The Other Consumer Movement: Psychiatric Users/Survivors
The psychiatric consumer movement has two distinct segments. One is dominated by relatives of persons diagnosed as mentally ill. It has made major contributions to funding research on schizophrenia and depression and advancing financial parity for psychiatric care.
The other segment of the consumer movement is composed of people who have been known to psychiatrists only as patients. The more militant designate themselves as "survivors," regarding their contacts with organized psychiatry as more stressful than their presumed disorder; some have embraced elements of the antipsychiatry movement. Others, acknowledging a relationship with psychiatric services, prefer to call themselves "users." Both reject the designation of "consumer" as it implies a nonexistent equality of power with professionals and a freedom of choice (as in the marketplace) that they do not always have.
The major goals of those who constitute this movement are the achievement of greater self-determination, freedom from institutional restraints (including compulsory hospitalization and treatment), and the development of user-controlled treatment facilities. Their transformation from an aggregate of isolated individuals, represented largely by conventional mental health associations in which they did not participate, into a self-aware collectivity began after World War II, a period when other minority populations were beginning to realize their own potential power.
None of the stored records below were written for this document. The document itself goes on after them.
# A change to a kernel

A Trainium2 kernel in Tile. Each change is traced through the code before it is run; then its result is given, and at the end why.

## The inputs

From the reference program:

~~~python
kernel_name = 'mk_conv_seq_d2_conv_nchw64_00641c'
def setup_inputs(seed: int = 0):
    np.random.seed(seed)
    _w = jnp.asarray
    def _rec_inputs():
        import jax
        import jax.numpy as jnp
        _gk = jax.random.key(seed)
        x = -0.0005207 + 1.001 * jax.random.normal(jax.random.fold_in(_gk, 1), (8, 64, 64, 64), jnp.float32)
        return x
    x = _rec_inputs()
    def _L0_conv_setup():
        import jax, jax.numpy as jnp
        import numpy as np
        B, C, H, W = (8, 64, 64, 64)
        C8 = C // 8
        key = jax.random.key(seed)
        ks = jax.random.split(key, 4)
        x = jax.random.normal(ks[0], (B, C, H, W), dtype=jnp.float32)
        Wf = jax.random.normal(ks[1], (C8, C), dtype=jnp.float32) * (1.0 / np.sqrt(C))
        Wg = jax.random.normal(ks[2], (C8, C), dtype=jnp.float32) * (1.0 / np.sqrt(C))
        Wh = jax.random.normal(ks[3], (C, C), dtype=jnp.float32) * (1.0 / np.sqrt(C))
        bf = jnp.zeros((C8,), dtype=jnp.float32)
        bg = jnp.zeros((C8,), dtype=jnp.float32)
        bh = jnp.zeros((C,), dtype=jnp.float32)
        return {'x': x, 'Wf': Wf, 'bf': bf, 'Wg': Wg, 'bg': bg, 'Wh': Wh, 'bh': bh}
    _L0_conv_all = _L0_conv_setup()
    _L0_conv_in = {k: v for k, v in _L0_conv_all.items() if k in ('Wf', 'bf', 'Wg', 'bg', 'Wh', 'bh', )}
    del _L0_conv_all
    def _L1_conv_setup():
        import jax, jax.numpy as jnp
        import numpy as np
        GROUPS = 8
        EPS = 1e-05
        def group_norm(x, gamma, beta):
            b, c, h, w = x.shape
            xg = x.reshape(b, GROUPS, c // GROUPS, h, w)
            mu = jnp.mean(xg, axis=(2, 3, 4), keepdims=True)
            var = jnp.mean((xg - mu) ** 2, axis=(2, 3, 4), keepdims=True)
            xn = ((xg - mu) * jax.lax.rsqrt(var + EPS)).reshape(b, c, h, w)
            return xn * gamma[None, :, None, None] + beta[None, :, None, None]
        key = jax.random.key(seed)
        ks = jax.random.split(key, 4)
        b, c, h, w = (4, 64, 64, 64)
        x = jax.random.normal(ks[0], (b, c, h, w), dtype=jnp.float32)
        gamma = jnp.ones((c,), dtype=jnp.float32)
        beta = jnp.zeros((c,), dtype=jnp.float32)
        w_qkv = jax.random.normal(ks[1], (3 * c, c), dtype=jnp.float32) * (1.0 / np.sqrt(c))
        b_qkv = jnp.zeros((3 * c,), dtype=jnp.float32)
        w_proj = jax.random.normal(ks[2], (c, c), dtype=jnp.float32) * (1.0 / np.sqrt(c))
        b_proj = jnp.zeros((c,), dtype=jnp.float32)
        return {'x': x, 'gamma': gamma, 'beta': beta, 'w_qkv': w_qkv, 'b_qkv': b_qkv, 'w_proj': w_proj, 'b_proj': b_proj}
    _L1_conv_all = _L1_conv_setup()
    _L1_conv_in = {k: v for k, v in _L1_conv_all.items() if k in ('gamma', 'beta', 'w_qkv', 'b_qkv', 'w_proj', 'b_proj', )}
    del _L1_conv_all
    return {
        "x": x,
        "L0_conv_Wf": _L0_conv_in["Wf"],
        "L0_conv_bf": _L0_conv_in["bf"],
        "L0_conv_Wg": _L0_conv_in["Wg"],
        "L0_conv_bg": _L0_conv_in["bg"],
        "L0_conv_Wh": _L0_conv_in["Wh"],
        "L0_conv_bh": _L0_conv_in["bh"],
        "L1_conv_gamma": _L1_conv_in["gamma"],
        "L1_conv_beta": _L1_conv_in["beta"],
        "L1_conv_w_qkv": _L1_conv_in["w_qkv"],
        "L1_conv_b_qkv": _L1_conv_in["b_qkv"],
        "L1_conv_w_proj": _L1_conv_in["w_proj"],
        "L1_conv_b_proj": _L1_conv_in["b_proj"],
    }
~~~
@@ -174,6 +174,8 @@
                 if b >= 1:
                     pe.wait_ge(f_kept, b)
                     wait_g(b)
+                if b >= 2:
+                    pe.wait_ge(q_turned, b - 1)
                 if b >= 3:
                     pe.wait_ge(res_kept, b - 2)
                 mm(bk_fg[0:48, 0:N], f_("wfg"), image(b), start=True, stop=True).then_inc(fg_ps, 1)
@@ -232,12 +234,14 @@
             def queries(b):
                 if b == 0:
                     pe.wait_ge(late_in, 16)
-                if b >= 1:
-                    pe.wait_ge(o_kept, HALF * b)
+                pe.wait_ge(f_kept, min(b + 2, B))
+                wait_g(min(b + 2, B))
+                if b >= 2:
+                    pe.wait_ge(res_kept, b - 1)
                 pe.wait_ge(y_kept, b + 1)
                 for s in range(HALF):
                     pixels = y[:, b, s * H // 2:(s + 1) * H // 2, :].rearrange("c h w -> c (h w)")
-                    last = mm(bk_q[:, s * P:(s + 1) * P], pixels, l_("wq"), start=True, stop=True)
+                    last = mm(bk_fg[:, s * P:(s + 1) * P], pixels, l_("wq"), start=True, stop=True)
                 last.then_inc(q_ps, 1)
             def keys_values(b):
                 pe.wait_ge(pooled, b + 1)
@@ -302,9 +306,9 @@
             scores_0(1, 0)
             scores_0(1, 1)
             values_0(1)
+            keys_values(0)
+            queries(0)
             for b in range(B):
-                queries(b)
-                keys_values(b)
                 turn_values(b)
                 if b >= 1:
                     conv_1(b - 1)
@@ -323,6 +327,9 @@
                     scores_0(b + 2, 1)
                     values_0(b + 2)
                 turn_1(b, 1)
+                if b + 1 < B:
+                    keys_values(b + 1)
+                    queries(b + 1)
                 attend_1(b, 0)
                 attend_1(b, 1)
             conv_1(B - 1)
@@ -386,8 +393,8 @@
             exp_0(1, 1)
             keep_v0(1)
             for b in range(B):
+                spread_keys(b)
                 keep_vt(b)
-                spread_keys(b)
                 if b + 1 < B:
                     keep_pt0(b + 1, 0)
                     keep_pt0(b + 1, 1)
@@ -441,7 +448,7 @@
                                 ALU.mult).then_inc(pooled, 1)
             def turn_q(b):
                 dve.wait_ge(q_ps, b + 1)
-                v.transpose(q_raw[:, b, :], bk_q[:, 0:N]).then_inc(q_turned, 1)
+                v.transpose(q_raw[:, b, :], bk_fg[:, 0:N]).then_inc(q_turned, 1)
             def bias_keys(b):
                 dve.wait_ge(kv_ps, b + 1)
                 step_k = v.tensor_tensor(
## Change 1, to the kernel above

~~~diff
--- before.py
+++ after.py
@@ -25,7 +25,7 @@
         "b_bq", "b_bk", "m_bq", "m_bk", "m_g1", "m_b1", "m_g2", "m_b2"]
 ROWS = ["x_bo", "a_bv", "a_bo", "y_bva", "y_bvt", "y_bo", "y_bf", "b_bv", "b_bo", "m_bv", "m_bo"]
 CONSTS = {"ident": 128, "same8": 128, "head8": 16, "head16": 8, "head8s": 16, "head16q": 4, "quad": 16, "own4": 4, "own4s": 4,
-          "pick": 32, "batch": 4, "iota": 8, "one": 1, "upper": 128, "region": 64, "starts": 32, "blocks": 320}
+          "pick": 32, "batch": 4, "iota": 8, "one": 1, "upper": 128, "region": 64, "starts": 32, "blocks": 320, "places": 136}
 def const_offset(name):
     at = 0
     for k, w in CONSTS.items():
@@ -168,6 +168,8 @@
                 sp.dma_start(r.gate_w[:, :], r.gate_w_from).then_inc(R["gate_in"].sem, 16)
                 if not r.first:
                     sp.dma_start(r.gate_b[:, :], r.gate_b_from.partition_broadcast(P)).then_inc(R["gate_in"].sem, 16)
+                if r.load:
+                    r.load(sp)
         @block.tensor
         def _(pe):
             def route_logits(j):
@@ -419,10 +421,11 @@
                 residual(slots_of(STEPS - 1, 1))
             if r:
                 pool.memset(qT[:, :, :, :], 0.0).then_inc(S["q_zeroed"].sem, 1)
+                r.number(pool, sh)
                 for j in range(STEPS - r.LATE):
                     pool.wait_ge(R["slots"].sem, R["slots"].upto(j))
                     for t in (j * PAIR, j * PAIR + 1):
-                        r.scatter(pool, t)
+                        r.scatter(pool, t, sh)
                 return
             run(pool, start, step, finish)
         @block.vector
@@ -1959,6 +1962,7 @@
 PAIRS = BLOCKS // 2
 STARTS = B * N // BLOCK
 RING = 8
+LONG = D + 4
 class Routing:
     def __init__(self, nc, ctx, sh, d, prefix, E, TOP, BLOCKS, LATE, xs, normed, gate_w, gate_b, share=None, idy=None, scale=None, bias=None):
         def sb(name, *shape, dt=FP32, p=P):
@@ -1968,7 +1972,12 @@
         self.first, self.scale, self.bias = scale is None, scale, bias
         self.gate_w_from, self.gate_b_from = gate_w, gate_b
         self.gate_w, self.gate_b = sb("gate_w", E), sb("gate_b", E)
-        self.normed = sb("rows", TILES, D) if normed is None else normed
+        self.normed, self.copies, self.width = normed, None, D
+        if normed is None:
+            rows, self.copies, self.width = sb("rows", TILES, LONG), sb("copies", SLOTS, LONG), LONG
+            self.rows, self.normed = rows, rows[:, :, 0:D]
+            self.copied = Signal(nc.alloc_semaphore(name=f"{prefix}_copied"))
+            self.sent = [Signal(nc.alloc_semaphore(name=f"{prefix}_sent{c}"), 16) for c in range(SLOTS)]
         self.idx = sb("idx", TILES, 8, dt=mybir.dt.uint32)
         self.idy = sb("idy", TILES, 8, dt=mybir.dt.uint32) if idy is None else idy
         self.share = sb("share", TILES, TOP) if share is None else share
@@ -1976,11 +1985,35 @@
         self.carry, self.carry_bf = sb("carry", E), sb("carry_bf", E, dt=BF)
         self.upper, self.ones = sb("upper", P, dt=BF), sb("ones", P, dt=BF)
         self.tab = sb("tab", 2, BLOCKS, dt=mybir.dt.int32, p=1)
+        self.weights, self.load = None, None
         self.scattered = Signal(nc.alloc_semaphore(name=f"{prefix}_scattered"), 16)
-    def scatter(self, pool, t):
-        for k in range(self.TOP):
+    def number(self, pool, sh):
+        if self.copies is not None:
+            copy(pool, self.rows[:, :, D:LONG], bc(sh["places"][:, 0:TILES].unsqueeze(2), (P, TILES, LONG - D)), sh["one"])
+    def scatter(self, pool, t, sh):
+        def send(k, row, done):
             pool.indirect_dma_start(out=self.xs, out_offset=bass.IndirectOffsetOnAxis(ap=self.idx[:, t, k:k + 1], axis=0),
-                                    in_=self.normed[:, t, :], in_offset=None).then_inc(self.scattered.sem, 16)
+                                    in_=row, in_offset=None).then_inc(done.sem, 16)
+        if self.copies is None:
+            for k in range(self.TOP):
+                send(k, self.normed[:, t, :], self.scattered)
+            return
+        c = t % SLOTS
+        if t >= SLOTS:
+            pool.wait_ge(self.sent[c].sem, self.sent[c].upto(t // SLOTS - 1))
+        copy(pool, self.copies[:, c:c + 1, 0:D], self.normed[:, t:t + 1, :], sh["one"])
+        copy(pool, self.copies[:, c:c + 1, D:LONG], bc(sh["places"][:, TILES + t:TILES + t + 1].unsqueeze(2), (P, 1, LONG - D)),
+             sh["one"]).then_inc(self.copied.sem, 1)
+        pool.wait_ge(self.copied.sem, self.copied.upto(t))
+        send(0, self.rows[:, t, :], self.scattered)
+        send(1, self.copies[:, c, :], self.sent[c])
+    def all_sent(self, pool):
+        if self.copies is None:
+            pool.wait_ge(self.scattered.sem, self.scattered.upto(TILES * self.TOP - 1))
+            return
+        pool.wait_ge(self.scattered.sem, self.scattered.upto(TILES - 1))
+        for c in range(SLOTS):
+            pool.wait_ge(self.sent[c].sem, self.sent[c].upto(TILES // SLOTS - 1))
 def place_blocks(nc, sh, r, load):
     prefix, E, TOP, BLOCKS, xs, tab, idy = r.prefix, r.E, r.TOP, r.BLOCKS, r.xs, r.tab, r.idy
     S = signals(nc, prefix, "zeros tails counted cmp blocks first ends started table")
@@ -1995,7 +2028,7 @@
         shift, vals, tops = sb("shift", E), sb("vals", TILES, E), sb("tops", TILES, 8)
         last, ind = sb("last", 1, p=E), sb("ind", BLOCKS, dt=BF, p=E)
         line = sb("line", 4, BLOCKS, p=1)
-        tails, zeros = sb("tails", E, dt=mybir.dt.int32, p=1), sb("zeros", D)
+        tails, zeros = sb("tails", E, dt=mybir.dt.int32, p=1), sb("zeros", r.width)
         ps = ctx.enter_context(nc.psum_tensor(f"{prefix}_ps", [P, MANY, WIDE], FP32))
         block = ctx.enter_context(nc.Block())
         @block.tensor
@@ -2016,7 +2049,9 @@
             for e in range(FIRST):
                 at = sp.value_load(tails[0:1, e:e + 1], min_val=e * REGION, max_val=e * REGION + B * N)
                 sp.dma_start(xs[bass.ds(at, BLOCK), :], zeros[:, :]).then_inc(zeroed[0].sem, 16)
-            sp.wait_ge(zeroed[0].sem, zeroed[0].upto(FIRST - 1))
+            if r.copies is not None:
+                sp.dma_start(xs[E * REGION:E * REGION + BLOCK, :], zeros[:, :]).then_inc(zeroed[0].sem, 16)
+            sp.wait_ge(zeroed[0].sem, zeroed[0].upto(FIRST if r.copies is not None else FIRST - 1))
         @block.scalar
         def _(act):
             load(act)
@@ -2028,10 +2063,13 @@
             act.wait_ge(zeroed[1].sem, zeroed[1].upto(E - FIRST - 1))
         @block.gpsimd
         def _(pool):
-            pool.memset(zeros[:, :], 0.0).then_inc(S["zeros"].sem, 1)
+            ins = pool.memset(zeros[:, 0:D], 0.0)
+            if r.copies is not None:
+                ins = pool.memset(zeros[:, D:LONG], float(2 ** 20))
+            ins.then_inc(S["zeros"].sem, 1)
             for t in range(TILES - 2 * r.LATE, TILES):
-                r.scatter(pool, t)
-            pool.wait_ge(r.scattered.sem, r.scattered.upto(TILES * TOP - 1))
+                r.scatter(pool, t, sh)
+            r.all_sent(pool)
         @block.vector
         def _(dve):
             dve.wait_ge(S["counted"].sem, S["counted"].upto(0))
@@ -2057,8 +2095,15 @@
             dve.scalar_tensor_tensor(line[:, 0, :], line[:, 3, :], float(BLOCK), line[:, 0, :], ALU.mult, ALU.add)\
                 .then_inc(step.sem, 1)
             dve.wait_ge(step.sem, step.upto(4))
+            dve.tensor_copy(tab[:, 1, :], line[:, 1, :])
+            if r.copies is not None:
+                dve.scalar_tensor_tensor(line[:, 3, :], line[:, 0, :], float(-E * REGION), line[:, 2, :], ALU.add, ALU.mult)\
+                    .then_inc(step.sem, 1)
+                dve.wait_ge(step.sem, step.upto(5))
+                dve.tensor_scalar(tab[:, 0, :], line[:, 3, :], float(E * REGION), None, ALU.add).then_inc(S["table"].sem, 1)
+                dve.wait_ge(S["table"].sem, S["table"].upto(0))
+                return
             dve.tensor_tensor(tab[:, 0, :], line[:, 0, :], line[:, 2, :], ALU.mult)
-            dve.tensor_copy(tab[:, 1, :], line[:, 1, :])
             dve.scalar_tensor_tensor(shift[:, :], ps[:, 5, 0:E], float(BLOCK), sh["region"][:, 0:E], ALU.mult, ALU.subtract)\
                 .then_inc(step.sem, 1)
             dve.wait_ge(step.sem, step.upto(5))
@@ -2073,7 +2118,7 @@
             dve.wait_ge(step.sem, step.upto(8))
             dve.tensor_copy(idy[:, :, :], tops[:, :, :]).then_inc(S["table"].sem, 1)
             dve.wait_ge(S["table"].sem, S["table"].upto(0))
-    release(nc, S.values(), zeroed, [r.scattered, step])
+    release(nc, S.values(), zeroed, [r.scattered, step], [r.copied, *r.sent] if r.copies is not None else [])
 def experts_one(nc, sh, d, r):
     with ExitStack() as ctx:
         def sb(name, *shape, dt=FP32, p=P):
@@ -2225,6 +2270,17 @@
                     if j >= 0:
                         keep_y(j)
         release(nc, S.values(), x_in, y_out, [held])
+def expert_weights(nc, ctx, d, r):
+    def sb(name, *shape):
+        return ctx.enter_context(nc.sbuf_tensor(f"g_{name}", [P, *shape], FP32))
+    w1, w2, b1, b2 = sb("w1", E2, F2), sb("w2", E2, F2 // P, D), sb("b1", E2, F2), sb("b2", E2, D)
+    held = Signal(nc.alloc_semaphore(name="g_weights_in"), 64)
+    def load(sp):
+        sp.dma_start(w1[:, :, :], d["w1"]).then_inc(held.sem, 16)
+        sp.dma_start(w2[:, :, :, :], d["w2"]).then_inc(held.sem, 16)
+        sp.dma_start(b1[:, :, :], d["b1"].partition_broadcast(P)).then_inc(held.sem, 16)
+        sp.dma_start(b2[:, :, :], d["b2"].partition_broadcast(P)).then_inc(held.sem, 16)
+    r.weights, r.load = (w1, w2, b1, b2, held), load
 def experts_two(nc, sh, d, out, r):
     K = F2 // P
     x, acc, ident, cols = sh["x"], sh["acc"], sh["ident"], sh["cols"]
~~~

Initially the former patients provided support for each other as peers who experienced similar difficulties. Over time some of their encounters became institutionalized in a range of settings—each other’s homes, drop-in centers, or small businesses.
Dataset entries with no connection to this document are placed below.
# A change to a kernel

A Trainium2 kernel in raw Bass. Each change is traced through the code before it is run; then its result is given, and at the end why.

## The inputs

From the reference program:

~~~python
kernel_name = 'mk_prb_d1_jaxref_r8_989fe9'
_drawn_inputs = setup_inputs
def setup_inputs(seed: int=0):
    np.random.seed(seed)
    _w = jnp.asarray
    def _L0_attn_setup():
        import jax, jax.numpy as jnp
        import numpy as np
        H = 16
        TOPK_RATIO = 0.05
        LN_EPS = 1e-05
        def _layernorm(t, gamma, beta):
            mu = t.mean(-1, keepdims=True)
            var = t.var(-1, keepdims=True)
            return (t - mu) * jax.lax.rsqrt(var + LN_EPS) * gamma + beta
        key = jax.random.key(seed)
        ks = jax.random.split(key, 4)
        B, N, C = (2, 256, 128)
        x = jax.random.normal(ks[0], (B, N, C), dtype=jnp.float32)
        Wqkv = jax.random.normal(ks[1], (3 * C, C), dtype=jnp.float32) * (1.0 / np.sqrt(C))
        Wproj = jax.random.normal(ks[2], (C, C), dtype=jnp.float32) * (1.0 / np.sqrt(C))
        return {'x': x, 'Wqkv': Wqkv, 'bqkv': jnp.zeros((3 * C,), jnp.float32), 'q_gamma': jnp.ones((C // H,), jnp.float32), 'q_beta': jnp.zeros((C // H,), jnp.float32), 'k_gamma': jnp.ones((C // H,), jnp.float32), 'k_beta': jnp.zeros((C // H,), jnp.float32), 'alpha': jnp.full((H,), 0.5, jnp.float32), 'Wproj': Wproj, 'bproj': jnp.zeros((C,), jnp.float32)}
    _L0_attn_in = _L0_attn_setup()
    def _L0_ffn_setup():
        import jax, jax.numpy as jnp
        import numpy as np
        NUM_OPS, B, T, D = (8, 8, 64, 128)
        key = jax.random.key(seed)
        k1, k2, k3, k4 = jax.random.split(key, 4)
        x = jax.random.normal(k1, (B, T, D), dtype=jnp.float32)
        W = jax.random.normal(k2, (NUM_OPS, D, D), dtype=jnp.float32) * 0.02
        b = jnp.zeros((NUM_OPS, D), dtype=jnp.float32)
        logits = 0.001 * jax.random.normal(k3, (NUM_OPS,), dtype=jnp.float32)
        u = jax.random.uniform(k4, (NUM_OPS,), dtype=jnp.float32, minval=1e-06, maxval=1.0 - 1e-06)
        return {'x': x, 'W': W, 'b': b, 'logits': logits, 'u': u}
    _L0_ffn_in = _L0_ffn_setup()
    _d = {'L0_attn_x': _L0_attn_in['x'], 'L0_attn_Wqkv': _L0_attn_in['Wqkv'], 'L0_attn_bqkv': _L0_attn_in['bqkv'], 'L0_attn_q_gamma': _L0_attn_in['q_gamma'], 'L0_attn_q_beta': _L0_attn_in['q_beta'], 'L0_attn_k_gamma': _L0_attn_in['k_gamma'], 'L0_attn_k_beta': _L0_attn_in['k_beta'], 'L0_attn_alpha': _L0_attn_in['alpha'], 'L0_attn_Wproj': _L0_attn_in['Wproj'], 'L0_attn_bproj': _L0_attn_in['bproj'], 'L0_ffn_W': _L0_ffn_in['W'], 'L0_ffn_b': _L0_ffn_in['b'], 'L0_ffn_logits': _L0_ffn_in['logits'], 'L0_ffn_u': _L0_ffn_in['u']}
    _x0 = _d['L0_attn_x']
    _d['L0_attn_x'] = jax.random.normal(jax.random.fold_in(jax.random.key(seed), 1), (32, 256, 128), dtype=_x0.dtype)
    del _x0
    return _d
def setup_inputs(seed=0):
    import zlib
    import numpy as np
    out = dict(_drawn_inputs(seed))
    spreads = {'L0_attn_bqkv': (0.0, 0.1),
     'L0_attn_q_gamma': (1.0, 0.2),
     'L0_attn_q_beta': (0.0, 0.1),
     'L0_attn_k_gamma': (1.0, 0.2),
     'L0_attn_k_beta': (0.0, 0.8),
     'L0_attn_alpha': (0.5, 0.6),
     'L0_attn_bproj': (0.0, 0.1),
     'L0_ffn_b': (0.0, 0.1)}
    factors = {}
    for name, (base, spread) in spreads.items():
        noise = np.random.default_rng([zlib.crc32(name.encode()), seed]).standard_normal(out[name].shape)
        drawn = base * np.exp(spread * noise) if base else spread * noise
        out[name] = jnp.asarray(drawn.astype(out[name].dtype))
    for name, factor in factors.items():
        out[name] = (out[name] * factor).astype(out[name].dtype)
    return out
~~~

In many parts of the world these take the form of clubs with participants called members rather than patients. The clubs (for example, Fountain House in New York City) represent a compromise between total autonomy and total dependency on professionals. They may hire at least one full-time staff member, typically a social worker, and offer vocational training, job placement, and sleeping quarters, as well as social support.
This compromise is not, however, acceptable to everyone. Many feel that authentic self-help services must be totally directed and run by users/survivors. In such settings, the overriding values are choice and autonomy in contrast to professionally directed services where symptom removal has paramount value. It is of particular concern to users/survivors that symptom removal is regarded by many professionals as justification for coerced treatment.
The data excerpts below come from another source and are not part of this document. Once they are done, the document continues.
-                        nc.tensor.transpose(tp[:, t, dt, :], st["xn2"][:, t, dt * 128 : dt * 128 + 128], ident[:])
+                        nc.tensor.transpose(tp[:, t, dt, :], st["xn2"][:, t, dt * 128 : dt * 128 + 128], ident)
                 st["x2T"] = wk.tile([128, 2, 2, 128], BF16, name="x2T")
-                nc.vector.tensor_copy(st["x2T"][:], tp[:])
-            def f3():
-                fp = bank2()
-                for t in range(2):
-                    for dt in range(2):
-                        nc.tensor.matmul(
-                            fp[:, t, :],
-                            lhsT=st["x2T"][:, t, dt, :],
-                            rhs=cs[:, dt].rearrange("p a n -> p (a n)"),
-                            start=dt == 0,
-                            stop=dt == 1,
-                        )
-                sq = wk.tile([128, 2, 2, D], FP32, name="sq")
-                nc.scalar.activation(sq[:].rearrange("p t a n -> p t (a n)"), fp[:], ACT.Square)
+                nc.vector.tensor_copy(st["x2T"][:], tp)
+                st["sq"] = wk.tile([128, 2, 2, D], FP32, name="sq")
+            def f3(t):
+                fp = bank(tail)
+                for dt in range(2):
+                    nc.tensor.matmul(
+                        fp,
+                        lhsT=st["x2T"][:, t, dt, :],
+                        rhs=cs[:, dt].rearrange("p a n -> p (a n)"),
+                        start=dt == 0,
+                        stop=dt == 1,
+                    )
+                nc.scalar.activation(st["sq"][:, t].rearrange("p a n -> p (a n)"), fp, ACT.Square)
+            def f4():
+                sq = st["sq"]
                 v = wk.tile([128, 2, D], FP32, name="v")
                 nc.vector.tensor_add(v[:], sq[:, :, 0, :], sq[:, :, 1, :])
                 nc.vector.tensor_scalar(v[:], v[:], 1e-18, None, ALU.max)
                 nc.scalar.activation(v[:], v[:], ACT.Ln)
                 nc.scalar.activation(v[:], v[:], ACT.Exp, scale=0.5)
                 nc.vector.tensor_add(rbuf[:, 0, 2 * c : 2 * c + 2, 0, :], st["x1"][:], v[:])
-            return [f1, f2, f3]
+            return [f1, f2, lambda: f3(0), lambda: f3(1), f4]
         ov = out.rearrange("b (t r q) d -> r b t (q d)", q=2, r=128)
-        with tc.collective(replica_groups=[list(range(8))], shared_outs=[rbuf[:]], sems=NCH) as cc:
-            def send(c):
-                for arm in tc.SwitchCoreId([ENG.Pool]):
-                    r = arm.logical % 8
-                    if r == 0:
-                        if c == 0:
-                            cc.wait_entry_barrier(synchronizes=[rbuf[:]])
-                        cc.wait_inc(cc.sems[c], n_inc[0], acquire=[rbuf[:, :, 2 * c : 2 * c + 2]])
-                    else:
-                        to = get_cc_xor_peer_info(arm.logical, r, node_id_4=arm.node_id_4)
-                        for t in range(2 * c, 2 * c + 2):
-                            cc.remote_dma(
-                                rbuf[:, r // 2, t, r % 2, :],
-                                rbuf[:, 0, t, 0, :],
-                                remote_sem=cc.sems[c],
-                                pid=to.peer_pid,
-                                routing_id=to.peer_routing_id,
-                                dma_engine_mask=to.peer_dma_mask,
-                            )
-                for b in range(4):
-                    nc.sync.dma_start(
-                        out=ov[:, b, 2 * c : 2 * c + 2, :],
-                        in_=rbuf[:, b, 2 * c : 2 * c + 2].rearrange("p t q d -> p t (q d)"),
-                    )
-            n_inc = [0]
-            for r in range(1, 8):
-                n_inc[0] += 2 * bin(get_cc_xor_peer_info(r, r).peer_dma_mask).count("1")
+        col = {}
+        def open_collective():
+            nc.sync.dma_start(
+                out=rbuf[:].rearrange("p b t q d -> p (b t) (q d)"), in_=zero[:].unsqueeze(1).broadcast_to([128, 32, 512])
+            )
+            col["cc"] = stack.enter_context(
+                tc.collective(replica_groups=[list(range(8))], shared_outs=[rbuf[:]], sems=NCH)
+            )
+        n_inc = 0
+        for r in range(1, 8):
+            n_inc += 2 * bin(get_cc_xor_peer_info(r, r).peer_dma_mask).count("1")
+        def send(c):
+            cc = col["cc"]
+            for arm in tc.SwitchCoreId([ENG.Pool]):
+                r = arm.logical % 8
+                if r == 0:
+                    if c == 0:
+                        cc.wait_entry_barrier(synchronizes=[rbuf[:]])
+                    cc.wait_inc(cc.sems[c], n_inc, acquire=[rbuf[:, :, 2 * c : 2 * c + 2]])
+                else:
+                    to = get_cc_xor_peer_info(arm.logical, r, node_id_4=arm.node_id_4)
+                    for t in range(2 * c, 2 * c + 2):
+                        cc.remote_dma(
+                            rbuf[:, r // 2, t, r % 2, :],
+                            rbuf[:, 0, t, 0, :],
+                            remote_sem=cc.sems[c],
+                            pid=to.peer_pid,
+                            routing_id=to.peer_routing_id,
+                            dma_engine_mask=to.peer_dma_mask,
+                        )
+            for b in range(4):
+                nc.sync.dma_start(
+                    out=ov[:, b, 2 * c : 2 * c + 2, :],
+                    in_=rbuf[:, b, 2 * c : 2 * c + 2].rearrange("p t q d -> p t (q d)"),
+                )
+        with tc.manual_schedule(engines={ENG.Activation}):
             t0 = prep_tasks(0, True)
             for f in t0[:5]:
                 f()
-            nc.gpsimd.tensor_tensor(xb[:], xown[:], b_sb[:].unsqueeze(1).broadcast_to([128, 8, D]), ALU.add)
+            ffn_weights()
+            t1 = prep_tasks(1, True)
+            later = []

One response to this concern was the U.S. "mental patients’ liberation movement." As documented by survivor Judi Chamberlin, it started in the early 1970s with a major goal of "developing self-help alternatives to medically based psychiatric treatment and securing full citizenship for people labeled ‘mentally ill.’" A number of organizations have been formed to pursue these goals. In the era of the Internet they have multiplied with Web sites and interactive networks. Their sentiment is expressed in the title of one Web site’s essay, "If It Isn’t Voluntary, It Isn’t Treatment."
Since 1982 the World Federation for Mental Health (WFMH) has tried to facilitate a new pattern of relationships between user/survivor groups and the mental health establishment at the international level. This required enhanced sensitivity to the dignity and self-esteem of those who had felt marginalized by society and excluded from full participation in decisions affecting their lives.
The WFMH invited these groups to participate in its regional and world conferences and, largely through grants from the NIMH, was able to support the travel of many. In 1989 it assisted in the formation of a World Federation of Mental Health Users (WFMHU) and in 1993 elected that group’s president, Mary O’Hagen of New Zealand, as the first user/survivor member of the WFMH board of directors.
However, some user/survivor groups began to feel they were losing the militancy that led to early successes. Among them was the world’s oldest national organization of users/survivors, the Association for Social and Mental Health, which was founded in Sweden in 1966 and now has 10,000 members in 26 regional divisions. Although its governing board once included professionals, its members regarded it as "too smooth and adjusted to authorities." Today all of its elected officers are users or ex-users of psychiatric services.
In the Netherlands, Jan Dirk van Abshoven, leader of the European Network of Users and Ex-Users in Mental Health, formed between 1991 and 1993, enunciated a clear philosophical difference from mental health professionals, conceiving of mental health as a human right rather than a health issue: "Absolute health does not exist. . . .[T]he person’s individual dignity outweighs. . .health."
This perspective bears on the strongly held views against neuroleptic medications held by many users/survivors.
Despite variations, however, the move toward collaboration between professionals and users/survivors continues. Several university-based psychiatry departments are pioneering the use of former patients as staff members, especially in outreach programs. There is a growing realization that the most effective way to reduce stigma is to collaborate on a peer basis with ex-patients in meaningful work.
The movement is beginning to reach beyond the industrial democracies to foster users’ movements in the Eastern Mediterranean, South America, and Eastern Europe.
Over the long run, recognition of organized users/survivors and their participation in developing and supervising treatment programs may be among the century’s more significant advances in psychiatric care.